Scyscraper - This Movie Does Not Rock
Dir: Rawson Marshall Thurber
Starring Dwayne The Rock, Neve Campbell, Pablo Schreiber, Chin Han, Noah Taylor
Welcome to Dwayne The Cock’s second soulless epic of the year. In the kind of shorthand that makes a movie easy to sell in the increasingly dominant market of China, Skyscraper is The Towering Inferno (but not as good) meets Die Hard (nowhere near as good, not even vaguely in the same room, shouldn’t really be mentioned in the same breath, etc.) Dwayne the Cock, sorry Rock, is a former FBI man who lost a leg on the job and now has a mechanical replacement. We mention this because in Thurber’s witless disaster epic, this false leg is here to denote a character trait – you know, as in “this is a different kind of role for Dwayne, he only has one leg in this one.” In reality it’s a prop for clinging onto and hitting things with.
As with The Towering Inferno, this is set in the just constructed biggest building ever! (re-located to Hong Kong – gotta keep an eye on that ever expanding Asian market) and, it is of course, also the safest building. Ever! Which then makes it even more unexpected when it catches fire with remarkable ease following an invasion by a heavily armed group of proto-terrorists who clearly aren’t Hans Gruber but would really like to be.
With his family unexpectedly trapped halfway up the very tall building, what can a poor Rock do ‘cept to randomly climb up a convenient crane and jump off and into the building with his one good leg.
Strangely enough, this and all his further actions are watched not only by us the willing (?) audience, but also by several hundreds of others throughout the film. People use their phones or tablets to follow the action, as crowds gather in the streets below to watch every set piece on giant video screens. You’d like to think that director Thurber (also writing here) is making some sort of commentary on the nature of a contemporary screen obsessed society, but the reality is this Greek chorus of a crowd is there to gasp, cheer or applaud so we in our seats remember to gasp, cheer or applaud as well. They are simply prompts – there to remind us how to react to this movie, just in case our souls have become too inured at this point to do such things for ourselves.

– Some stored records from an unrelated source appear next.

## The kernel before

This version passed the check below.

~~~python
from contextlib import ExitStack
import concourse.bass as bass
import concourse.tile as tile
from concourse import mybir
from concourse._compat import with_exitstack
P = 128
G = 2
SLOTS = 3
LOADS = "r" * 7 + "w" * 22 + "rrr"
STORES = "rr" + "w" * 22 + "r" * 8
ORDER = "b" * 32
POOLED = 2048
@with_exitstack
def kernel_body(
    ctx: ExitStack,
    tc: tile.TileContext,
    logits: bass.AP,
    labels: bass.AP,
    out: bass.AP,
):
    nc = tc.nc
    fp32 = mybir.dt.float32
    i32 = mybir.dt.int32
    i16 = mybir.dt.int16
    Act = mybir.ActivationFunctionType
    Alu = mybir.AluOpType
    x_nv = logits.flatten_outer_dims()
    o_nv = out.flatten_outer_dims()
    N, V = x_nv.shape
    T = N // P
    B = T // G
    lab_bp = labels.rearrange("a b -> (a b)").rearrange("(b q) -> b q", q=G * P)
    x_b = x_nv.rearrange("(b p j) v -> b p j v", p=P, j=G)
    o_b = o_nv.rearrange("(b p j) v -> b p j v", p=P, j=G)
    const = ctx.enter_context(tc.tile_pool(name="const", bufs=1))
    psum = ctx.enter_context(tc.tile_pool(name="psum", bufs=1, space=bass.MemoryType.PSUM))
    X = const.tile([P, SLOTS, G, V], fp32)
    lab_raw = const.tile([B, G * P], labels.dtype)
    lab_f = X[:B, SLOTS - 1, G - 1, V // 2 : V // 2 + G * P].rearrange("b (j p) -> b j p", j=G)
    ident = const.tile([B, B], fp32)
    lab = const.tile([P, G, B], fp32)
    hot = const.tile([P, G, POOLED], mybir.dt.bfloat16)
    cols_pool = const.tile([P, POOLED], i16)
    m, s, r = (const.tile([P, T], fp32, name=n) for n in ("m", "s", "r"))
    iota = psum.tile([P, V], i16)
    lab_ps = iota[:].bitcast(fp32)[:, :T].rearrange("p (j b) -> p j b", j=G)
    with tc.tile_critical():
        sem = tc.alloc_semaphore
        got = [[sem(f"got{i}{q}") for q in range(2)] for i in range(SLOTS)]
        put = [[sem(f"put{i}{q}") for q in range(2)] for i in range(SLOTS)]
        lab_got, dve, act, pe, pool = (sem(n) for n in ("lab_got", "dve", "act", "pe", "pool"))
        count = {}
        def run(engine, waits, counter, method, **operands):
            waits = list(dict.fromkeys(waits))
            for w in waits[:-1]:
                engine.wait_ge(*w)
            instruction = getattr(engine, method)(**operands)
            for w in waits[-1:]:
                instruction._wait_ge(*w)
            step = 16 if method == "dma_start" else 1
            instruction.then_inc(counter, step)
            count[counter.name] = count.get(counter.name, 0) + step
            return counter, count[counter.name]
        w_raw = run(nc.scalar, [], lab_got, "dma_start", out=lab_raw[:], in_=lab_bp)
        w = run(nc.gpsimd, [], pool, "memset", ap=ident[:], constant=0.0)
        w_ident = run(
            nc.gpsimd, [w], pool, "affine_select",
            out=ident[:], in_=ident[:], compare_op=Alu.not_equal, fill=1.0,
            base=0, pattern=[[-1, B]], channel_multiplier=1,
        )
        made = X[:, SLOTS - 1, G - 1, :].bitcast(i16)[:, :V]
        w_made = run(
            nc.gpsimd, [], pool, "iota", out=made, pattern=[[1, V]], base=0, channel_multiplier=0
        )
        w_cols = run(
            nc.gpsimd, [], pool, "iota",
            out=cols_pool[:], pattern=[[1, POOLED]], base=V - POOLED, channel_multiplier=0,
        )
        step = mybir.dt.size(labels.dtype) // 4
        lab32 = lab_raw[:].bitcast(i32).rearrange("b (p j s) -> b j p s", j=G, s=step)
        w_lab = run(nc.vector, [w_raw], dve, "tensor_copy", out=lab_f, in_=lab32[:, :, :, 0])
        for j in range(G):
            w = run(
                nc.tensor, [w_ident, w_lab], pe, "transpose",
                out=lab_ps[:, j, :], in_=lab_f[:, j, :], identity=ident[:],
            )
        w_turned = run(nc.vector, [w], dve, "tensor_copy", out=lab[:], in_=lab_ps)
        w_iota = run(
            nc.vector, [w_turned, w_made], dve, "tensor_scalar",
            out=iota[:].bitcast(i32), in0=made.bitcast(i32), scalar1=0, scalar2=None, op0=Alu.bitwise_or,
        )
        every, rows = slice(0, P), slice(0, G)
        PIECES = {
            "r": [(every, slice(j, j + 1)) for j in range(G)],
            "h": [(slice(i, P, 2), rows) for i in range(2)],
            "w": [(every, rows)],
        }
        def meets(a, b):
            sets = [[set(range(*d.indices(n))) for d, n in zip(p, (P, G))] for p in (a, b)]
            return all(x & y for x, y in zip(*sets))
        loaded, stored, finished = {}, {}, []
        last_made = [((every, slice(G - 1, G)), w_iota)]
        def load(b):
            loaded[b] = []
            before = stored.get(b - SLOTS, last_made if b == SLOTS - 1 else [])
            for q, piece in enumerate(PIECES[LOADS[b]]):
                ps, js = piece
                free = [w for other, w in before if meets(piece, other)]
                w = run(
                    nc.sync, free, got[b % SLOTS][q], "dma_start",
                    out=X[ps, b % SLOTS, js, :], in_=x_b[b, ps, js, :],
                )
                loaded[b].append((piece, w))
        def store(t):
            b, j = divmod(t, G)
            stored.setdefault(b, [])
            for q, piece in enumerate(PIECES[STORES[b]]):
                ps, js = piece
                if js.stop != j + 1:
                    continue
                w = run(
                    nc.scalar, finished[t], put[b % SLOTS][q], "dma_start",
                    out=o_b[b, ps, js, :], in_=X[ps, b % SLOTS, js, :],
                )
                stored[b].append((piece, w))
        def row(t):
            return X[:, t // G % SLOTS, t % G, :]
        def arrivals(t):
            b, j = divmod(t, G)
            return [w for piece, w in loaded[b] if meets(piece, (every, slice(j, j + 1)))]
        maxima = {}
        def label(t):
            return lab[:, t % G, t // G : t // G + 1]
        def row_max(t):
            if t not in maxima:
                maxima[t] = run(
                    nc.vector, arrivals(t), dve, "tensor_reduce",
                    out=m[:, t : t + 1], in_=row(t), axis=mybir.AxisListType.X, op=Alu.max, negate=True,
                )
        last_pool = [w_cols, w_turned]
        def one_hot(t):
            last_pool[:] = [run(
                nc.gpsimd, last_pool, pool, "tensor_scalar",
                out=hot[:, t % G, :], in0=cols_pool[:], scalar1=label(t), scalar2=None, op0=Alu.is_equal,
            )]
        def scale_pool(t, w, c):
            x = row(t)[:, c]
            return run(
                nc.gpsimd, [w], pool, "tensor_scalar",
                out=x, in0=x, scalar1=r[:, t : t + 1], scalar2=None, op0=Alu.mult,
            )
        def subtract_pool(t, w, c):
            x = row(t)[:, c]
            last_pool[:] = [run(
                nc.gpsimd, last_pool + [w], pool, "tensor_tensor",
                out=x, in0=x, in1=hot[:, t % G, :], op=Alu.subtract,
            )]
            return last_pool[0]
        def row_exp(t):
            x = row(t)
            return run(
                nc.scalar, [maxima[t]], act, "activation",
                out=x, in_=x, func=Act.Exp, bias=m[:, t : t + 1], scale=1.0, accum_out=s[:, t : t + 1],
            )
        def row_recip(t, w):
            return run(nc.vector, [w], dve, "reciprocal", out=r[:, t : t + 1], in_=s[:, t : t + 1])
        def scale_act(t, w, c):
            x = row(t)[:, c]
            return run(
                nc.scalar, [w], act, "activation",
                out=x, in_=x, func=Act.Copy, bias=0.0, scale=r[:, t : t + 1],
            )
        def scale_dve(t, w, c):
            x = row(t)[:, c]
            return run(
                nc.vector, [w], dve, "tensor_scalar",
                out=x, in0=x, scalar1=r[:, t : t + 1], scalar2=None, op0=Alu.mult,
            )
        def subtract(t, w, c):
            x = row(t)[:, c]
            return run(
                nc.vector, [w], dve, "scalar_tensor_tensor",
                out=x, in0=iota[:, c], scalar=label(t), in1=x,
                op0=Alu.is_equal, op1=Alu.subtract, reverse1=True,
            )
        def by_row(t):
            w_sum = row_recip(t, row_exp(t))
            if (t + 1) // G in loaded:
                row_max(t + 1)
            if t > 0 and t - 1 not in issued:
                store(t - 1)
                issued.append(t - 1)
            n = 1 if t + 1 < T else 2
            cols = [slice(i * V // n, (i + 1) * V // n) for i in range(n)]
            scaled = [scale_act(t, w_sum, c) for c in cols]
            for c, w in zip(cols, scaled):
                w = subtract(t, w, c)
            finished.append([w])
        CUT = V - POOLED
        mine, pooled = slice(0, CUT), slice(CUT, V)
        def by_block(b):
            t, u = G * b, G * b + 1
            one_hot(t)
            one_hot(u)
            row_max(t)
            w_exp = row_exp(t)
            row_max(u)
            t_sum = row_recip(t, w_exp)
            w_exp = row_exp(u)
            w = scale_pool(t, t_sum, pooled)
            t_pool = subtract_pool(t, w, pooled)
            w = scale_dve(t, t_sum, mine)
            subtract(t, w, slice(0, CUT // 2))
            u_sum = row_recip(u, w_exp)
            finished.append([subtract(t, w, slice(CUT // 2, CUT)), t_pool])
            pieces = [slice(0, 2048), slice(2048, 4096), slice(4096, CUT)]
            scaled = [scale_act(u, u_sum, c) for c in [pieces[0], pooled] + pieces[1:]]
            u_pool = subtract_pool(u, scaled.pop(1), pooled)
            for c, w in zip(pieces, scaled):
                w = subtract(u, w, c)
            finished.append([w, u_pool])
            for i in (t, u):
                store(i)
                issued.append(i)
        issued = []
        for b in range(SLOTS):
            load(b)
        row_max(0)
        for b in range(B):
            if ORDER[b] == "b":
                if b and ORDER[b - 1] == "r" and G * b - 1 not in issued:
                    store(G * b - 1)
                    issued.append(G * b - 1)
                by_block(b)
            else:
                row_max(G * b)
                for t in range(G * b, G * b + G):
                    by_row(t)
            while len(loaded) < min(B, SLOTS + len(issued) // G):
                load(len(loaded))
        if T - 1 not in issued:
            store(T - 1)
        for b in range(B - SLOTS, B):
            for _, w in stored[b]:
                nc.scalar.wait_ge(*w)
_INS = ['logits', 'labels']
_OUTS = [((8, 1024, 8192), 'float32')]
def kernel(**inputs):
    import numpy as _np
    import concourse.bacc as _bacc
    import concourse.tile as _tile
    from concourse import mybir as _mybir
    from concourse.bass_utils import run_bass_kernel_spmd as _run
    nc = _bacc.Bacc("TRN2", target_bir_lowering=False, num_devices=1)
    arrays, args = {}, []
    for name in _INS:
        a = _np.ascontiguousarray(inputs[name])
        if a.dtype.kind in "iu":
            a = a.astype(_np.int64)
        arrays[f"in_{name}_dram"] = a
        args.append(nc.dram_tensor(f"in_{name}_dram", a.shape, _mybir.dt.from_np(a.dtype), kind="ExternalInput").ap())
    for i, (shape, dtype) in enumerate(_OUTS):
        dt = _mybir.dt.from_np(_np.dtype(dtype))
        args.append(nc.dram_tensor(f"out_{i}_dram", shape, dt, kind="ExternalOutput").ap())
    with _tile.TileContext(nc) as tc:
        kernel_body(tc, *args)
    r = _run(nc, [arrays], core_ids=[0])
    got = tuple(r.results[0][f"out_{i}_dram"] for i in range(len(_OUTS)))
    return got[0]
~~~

Which is likely, for once again, Dwayne has delivered a movie with lots of dangerous things going on but absolutely no sense of any real jeopardy. When you have two oaks for arms and a Redwood for a chest, it’s hard to come across as human (whether you’re sporting one leg or two.) In lieu of that, he makes jokes about duct tape. The outcome of a Rock movie is never in doubt, but now the mechanics of how you get to that point have become so rote that it is simpley remarkably dull, despite the level of noise and flash around it.
With a ridiculous and frankly daft climax set amongst a hall of mirrors (why? WHY??), a contrived plot that hinges on stealing a flash drive (wow – haven’t seen that before!!) and a resolution that involves a secondary character half a mile away resolving issues by pressing a button on a tablet – Skyscraper may set buildings on fire, but it rapidly fizzles out.